Melnick and colleagues (
5 ) found that much higher proportions of adults surveyed in the greater New York City metropolitan area reported reactions of worry, sleep difficulties, and hopelessness (38 percent, 14 percent, and 8 percent, respectively) between one and two months after the attacks on the World Trade Center. For example, Schuster and colleagues (
6 ) used a modified PTSD checklist to assess stress reactions in a national sample. These investigators reported finding substantial stress reactions in 44 percent of adults, with 61 percent of adults living within 100 miles of the World Trade Center site reporting substantial traumatic stress reactions.
Twelve months after the terrorist attacks, continued emergence of trauma-related disorders was found. Preliminary findings from a survey conducted in September 2002 by the New York Academy of Medicine uncovered new-onset PTSD related to the attacks on the World Trade Center, where 5 percent of respondents without PTSD in March 2002 (most of whom were symptomatic but met only subthreshold criteria) met full criteria for PTSD in September 2002 (personal communication, Galea S, 2003).
In addition, psychological distress within a population after a major disaster is not limited to diagnosable disorders (
7 ). Marshall and colleagues (
8 ) found that subthreshold PTSD was associated with increased likelihood of comorbid major depressive disorder, suicidal ideation, and functional impairment, all of which increased linearly and significantly as a function of number of PTSD-related symptoms reported.
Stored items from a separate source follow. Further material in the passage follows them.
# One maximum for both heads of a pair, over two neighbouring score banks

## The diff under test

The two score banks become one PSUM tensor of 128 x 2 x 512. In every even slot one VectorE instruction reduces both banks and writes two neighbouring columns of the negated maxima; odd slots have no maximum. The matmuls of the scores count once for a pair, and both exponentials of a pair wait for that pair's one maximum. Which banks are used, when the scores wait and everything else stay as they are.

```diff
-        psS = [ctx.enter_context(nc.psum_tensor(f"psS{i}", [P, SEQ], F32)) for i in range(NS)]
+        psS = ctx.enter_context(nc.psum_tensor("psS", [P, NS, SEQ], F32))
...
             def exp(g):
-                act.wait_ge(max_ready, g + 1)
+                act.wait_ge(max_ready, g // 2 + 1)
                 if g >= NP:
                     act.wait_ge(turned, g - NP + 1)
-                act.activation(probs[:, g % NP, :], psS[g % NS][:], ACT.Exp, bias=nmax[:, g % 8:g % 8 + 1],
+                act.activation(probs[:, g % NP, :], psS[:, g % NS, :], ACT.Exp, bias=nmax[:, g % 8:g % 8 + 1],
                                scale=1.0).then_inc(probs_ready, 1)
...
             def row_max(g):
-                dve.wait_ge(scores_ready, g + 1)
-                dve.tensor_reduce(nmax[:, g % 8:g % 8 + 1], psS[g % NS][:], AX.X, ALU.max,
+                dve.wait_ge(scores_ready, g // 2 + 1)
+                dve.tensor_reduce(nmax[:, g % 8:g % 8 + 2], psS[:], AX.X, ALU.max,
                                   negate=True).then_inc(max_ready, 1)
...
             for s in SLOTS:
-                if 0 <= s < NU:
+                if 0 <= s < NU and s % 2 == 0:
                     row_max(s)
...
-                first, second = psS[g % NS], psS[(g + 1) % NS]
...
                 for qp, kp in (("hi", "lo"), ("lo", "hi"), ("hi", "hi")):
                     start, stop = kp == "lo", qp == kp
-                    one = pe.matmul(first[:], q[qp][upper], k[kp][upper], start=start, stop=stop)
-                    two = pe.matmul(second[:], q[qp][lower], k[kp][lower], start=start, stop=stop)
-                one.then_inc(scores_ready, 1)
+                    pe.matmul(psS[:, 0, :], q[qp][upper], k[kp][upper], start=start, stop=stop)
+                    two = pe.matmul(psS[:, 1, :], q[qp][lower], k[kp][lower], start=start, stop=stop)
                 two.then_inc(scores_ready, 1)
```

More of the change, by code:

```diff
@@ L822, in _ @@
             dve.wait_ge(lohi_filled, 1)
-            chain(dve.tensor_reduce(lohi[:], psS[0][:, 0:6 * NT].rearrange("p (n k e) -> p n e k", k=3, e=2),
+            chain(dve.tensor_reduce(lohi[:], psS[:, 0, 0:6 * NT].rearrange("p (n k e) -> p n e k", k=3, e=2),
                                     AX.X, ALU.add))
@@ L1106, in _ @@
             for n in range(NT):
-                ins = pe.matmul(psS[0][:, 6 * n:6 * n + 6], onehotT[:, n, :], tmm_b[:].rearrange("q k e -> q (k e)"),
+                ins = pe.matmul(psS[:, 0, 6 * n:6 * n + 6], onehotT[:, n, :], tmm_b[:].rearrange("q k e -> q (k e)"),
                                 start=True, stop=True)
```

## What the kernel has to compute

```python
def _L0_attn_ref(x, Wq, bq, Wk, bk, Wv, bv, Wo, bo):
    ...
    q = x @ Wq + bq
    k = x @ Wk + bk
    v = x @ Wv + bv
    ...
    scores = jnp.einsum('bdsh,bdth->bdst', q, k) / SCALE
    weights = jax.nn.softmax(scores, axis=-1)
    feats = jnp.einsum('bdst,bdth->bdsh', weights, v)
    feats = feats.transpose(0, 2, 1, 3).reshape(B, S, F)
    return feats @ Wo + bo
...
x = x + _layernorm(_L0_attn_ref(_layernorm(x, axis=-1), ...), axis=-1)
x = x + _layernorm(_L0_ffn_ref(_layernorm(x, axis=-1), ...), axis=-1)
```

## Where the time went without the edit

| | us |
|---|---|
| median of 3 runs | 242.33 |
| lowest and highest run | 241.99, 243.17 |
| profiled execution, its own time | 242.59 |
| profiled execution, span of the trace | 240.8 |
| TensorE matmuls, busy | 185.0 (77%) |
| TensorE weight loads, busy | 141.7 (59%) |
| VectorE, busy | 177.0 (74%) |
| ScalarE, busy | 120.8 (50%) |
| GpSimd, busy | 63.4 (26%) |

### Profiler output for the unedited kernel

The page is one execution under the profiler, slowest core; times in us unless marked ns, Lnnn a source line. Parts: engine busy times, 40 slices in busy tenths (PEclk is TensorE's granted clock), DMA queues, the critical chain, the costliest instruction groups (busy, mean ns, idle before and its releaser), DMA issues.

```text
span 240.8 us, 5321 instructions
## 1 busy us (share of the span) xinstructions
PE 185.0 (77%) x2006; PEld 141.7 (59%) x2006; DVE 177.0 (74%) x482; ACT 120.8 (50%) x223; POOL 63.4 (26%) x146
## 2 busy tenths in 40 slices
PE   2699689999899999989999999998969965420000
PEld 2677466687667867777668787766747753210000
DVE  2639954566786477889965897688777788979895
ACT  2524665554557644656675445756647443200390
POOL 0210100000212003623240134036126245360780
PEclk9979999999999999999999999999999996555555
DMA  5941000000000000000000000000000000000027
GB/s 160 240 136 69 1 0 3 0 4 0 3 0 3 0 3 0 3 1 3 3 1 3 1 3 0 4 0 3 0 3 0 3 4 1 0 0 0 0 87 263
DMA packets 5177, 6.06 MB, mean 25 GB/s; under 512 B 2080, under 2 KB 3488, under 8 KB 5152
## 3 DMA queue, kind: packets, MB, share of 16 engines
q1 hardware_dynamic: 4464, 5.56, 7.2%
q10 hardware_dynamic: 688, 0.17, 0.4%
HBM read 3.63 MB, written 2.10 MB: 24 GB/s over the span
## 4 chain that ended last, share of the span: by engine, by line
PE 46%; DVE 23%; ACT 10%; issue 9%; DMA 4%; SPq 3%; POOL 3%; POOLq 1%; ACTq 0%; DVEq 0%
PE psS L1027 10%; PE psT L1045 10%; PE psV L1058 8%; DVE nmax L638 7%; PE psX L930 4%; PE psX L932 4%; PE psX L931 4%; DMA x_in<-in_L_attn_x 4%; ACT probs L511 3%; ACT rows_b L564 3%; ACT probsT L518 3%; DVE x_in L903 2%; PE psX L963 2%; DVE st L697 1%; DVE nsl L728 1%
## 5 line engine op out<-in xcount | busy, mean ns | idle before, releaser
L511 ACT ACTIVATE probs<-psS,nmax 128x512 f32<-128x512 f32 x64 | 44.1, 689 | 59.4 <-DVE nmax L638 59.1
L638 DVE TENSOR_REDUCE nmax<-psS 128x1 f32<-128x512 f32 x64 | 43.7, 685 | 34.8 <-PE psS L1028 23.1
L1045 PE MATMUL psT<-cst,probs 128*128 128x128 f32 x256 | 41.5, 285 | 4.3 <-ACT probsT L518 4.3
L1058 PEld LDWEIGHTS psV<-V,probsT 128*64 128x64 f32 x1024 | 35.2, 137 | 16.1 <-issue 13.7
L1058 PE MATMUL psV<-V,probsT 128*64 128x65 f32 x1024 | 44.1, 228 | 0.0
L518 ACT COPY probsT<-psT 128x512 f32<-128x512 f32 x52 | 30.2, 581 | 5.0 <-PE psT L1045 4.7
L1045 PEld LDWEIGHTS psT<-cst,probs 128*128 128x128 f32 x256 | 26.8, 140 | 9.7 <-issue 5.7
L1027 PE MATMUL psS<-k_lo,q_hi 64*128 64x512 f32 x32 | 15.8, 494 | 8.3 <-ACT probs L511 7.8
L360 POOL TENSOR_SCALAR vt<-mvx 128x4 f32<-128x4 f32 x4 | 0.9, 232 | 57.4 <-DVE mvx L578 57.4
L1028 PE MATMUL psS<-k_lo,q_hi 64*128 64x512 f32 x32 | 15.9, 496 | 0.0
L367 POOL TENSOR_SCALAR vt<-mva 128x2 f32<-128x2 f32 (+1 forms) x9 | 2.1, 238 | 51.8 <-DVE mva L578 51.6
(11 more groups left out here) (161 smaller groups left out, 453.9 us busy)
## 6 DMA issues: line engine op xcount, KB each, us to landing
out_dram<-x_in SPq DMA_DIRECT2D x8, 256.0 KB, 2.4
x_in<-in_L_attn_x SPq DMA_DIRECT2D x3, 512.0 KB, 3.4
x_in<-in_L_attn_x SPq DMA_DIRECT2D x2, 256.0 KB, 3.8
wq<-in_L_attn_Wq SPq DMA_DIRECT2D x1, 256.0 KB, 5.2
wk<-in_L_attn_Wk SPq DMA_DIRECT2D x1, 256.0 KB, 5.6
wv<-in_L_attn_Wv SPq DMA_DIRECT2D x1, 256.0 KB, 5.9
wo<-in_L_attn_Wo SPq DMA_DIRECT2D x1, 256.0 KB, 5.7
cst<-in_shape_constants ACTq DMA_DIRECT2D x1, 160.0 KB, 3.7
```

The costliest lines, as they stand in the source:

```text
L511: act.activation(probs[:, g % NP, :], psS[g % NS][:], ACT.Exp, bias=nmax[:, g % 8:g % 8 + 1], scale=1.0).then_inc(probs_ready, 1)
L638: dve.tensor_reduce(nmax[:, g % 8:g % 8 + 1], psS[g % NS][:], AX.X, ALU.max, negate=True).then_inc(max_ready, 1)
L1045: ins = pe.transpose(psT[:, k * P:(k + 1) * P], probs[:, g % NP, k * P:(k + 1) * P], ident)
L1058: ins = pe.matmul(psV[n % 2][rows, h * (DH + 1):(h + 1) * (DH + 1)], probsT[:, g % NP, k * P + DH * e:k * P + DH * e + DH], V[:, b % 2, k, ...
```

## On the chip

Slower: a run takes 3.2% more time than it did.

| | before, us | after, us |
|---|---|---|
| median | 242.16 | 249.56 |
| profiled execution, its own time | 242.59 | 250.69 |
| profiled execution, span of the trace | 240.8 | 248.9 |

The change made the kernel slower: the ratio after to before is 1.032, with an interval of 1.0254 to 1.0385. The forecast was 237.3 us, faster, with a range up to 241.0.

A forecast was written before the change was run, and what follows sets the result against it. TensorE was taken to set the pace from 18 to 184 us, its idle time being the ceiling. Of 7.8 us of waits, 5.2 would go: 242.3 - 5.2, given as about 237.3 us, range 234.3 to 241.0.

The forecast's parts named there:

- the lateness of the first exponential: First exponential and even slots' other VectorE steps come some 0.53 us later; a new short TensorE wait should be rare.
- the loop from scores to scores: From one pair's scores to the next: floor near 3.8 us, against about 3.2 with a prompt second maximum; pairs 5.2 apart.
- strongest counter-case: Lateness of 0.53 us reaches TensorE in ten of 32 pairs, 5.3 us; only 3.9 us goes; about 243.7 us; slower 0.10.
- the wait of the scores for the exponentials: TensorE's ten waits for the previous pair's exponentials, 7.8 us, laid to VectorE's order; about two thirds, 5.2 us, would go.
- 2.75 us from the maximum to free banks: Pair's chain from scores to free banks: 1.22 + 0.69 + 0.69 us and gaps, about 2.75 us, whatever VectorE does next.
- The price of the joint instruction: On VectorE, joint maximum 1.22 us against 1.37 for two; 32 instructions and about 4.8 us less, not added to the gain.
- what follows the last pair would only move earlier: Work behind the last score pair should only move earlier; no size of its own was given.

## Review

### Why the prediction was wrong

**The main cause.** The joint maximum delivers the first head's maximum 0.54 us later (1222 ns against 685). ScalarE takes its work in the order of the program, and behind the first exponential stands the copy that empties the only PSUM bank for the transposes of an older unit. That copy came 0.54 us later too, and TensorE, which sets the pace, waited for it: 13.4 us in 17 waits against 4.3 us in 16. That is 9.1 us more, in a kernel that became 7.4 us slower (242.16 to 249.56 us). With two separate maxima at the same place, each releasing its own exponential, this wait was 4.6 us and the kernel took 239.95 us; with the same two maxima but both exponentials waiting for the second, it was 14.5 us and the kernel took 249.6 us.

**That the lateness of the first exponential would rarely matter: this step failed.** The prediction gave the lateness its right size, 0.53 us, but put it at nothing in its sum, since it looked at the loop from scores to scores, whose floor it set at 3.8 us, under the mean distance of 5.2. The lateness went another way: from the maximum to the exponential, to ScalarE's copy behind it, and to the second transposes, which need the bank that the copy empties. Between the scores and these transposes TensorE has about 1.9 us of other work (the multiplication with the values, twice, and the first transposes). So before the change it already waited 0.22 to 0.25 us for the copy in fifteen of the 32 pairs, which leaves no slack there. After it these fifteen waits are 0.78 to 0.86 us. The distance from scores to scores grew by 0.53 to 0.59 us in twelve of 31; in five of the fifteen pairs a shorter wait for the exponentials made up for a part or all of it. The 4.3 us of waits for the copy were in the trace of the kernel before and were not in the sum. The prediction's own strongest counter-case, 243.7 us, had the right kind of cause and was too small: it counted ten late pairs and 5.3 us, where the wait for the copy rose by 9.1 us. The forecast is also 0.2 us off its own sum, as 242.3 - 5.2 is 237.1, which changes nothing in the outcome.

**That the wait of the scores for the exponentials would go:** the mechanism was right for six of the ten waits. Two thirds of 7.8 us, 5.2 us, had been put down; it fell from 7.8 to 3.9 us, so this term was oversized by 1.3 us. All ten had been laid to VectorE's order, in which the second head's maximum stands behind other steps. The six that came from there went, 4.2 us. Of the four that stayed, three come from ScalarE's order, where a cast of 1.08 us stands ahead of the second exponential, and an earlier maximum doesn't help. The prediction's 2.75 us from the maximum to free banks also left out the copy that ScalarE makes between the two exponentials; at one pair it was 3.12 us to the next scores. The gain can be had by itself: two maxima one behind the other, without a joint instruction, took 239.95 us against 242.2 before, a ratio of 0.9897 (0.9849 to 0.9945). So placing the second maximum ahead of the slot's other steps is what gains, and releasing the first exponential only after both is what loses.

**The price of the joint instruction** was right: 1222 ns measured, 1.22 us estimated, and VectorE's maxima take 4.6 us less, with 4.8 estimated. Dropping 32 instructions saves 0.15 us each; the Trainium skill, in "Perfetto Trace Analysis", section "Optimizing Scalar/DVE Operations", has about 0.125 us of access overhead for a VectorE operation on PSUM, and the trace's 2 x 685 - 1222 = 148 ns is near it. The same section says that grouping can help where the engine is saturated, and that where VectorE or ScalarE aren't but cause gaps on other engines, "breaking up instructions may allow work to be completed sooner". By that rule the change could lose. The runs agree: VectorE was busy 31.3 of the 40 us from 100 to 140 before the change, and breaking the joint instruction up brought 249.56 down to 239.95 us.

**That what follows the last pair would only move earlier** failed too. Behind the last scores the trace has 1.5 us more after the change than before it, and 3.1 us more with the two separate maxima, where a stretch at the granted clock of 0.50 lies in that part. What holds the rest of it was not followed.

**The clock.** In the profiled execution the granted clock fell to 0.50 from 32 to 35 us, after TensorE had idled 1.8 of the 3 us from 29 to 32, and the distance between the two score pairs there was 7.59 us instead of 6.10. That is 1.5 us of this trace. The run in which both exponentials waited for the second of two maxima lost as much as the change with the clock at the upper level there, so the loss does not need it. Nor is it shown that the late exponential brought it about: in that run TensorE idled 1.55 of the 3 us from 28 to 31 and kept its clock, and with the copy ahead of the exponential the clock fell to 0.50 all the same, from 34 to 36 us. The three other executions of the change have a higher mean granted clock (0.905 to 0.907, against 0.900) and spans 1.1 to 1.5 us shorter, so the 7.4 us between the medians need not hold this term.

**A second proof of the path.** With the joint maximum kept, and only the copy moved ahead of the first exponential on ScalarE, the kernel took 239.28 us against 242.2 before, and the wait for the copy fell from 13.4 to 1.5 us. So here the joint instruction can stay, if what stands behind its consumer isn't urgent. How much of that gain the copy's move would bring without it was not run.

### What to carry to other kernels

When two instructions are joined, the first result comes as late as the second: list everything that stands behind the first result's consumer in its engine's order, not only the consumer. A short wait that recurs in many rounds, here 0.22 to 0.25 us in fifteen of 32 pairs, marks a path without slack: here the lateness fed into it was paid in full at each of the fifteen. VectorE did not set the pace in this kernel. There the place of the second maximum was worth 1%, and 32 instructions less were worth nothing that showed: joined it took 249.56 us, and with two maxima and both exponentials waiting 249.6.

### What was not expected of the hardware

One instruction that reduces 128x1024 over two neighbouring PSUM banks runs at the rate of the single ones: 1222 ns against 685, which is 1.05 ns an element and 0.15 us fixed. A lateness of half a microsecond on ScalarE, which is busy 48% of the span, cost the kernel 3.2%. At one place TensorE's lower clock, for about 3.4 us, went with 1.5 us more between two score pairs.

Project Liberty was the large-scale crisis intervention initiative funded by the Federal Emergency Management Agency (FEMA). Although there was a clear need to offer immediate support to enhance community coping with the terrorist attacks, evaluating longer-term need for services also was a priority. Such assessment of the psychiatric impairment of service recipients longitudinally over several years had not been conducted systematically after previous terrorist attacks. The overall aim of Project Liberty was to facilitate rapid return to predisaster functioning among the populace. About a quarter of New Yorkers were aware of Project Liberty, and those with probable current PTSD were more likely than those without these symptoms to say they would call Project Liberty (
9 ). Thus it is useful to know the extent to which Project Liberty service recipients had cognitive, emotional, behavioral, and physical event reactions that would map to approximations of
DSM-IV diagnostic groupings.
To monitor the geographic penetration of Project Liberty outreach and service delivery across the declared disaster area and to assess the demographic and clinical representation of Project Liberty service recipients compared with all residents of the disaster area, NYOMH adapted a form originally developed by the Center for Mental Health Services to track contacts between Project Liberty counselors and persons receiving crisis counseling. When completing the form, counselors indicated whether service recipients manifested any of 31 distress reactions. These distress reactions (hereafter, "event reactions") included the most commonly reported behavioral, emotional, physical, and cognitive responses postdisaster, including reactions associated with depression and posttraumatic stress. They also were used by counselors to document service provision and to aid decisions about referral of more distressed individuals to more intensive treatment.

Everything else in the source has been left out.